-- RECORDS FOR THIS TASK --

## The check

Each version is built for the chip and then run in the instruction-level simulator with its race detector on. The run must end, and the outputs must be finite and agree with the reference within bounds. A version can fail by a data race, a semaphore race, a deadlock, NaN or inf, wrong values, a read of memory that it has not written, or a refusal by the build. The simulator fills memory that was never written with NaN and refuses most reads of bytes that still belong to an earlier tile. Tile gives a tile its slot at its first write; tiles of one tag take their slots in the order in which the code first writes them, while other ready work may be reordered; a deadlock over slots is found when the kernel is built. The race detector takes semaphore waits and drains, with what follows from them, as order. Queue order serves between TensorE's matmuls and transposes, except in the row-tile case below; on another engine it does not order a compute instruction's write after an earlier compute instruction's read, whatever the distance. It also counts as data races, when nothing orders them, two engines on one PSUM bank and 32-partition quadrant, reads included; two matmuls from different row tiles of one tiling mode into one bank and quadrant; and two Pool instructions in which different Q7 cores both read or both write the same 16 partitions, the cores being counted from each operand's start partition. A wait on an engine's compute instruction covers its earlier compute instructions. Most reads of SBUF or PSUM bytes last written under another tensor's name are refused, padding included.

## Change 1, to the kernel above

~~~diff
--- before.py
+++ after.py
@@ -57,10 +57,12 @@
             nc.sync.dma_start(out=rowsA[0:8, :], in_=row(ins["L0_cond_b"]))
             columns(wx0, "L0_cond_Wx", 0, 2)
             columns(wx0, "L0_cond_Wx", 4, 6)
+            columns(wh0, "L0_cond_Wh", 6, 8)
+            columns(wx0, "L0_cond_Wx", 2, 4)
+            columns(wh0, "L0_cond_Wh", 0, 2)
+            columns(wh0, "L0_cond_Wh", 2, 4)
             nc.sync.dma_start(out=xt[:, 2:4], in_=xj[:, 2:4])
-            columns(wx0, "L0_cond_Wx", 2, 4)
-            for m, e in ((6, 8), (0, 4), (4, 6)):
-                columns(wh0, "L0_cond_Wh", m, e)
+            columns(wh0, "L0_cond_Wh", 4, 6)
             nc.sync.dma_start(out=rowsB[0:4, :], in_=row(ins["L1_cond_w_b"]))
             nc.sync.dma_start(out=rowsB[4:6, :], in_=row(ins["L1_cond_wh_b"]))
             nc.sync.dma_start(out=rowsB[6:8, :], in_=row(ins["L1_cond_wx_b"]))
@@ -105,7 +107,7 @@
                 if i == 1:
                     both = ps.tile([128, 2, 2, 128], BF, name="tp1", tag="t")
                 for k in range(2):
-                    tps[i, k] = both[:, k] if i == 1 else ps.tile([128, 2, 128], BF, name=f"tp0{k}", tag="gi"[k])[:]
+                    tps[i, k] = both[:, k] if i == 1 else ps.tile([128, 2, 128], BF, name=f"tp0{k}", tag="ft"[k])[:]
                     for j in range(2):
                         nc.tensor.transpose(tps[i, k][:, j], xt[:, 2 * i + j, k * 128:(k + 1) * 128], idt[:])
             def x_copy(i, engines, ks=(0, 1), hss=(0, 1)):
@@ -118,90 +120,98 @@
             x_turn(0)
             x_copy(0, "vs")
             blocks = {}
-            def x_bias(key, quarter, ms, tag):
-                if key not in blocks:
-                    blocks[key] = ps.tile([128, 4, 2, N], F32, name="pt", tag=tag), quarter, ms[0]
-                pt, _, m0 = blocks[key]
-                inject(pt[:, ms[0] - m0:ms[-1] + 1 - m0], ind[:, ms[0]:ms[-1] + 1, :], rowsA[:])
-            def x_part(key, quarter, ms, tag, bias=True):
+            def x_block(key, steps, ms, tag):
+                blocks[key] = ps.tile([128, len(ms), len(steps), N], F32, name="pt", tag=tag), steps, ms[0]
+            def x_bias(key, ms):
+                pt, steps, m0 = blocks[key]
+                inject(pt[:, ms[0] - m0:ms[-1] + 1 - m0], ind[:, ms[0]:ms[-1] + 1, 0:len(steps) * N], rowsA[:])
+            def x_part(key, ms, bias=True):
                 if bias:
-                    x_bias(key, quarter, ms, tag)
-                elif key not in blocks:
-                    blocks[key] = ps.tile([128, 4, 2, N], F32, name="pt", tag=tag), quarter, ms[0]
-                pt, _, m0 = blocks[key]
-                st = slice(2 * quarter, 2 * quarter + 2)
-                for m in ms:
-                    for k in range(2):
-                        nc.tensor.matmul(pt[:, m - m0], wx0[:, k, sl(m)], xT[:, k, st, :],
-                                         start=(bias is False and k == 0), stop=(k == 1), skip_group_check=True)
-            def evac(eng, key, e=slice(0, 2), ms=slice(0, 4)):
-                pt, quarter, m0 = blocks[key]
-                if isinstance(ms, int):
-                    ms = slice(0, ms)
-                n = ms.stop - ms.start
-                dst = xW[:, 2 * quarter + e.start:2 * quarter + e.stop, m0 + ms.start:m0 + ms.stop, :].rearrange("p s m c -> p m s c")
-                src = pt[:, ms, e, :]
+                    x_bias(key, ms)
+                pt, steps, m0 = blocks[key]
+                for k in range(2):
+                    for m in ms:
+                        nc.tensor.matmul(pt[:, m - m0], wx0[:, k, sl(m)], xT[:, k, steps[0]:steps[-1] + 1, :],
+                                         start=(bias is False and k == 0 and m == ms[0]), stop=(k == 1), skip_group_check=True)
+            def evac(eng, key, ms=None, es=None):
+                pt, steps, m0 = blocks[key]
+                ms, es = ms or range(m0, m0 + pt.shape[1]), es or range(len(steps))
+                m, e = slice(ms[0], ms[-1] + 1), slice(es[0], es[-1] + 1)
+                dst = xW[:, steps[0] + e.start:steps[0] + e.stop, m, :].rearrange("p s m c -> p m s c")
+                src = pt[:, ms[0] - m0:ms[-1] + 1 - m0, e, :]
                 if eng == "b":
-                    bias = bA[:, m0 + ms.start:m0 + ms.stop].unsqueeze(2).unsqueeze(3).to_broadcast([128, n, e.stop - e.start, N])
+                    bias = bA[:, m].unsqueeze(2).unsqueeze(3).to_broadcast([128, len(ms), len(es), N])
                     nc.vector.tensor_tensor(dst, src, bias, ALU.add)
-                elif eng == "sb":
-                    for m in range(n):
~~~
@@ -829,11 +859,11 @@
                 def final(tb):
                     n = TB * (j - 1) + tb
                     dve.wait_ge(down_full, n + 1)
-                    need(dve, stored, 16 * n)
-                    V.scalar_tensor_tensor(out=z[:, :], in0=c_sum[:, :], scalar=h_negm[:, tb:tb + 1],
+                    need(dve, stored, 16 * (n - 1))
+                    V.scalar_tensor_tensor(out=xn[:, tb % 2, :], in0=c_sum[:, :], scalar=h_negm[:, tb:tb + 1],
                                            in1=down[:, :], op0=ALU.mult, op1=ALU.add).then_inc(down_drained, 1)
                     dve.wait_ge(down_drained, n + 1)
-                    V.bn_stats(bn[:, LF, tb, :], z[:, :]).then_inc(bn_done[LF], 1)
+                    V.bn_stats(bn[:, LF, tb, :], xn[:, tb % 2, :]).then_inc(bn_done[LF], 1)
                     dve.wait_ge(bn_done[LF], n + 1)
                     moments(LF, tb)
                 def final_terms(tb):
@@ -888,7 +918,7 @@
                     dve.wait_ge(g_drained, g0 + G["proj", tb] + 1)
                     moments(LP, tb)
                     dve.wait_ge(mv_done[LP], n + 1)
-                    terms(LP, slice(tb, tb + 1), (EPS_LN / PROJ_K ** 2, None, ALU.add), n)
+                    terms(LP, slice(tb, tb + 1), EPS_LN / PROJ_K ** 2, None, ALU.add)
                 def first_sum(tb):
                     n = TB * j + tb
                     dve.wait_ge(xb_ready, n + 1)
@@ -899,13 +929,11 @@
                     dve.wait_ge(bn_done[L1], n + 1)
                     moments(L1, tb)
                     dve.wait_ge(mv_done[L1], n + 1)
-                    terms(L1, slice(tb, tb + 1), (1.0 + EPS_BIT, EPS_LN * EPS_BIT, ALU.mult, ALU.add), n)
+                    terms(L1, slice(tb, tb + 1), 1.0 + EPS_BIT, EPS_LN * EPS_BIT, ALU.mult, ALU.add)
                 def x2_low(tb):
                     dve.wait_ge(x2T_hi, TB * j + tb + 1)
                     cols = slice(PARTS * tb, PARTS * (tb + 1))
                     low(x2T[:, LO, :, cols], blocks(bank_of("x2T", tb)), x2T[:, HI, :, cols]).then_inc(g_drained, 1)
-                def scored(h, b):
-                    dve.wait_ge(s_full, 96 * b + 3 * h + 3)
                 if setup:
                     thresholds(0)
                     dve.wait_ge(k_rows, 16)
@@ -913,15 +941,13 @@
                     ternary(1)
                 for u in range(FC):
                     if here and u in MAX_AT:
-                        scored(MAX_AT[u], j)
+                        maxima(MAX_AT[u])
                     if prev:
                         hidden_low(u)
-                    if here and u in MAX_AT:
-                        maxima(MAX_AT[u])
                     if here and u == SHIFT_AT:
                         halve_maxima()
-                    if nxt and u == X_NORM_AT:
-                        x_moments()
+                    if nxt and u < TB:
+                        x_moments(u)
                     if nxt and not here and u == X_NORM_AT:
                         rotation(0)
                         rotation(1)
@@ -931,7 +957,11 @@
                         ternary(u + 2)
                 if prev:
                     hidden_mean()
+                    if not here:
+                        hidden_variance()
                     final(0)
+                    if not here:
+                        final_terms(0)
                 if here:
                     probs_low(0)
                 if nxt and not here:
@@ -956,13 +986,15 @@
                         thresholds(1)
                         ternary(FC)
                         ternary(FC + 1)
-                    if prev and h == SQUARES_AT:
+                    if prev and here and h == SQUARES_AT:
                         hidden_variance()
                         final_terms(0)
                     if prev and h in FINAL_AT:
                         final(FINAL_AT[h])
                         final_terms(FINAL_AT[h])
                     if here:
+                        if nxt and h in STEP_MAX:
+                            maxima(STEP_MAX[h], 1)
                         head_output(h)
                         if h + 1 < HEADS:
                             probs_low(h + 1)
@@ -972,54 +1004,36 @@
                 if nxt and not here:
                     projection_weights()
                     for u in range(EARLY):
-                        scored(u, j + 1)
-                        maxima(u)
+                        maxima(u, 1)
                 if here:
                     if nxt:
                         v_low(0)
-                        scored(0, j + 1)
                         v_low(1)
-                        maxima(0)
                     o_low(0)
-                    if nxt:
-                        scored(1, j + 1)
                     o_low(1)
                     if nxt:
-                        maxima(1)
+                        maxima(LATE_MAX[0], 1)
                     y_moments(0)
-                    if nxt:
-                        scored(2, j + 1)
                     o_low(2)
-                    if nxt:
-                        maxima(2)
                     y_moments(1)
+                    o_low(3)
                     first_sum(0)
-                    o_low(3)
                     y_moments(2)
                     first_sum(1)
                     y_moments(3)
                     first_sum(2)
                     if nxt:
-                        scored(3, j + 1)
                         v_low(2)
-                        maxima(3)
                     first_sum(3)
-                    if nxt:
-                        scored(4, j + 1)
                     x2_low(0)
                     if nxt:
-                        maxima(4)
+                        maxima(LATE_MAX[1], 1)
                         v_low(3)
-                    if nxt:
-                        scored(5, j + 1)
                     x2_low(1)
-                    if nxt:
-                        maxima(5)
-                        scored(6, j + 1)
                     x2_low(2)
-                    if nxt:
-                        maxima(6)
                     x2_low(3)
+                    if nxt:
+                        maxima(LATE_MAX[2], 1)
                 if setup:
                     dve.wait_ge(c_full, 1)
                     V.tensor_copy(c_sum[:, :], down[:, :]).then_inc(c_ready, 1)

-- WORK REQUEST --
All lines with the word "prev" need to be copied from the data above.

-- RESULT FOR THIS EXERCISE --
                     if prev:
                 if prev:
-                    if prev and h == SQUARES_AT:
+                    if prev and here and h == SQUARES_AT:
                     if prev and h in FINAL_AT:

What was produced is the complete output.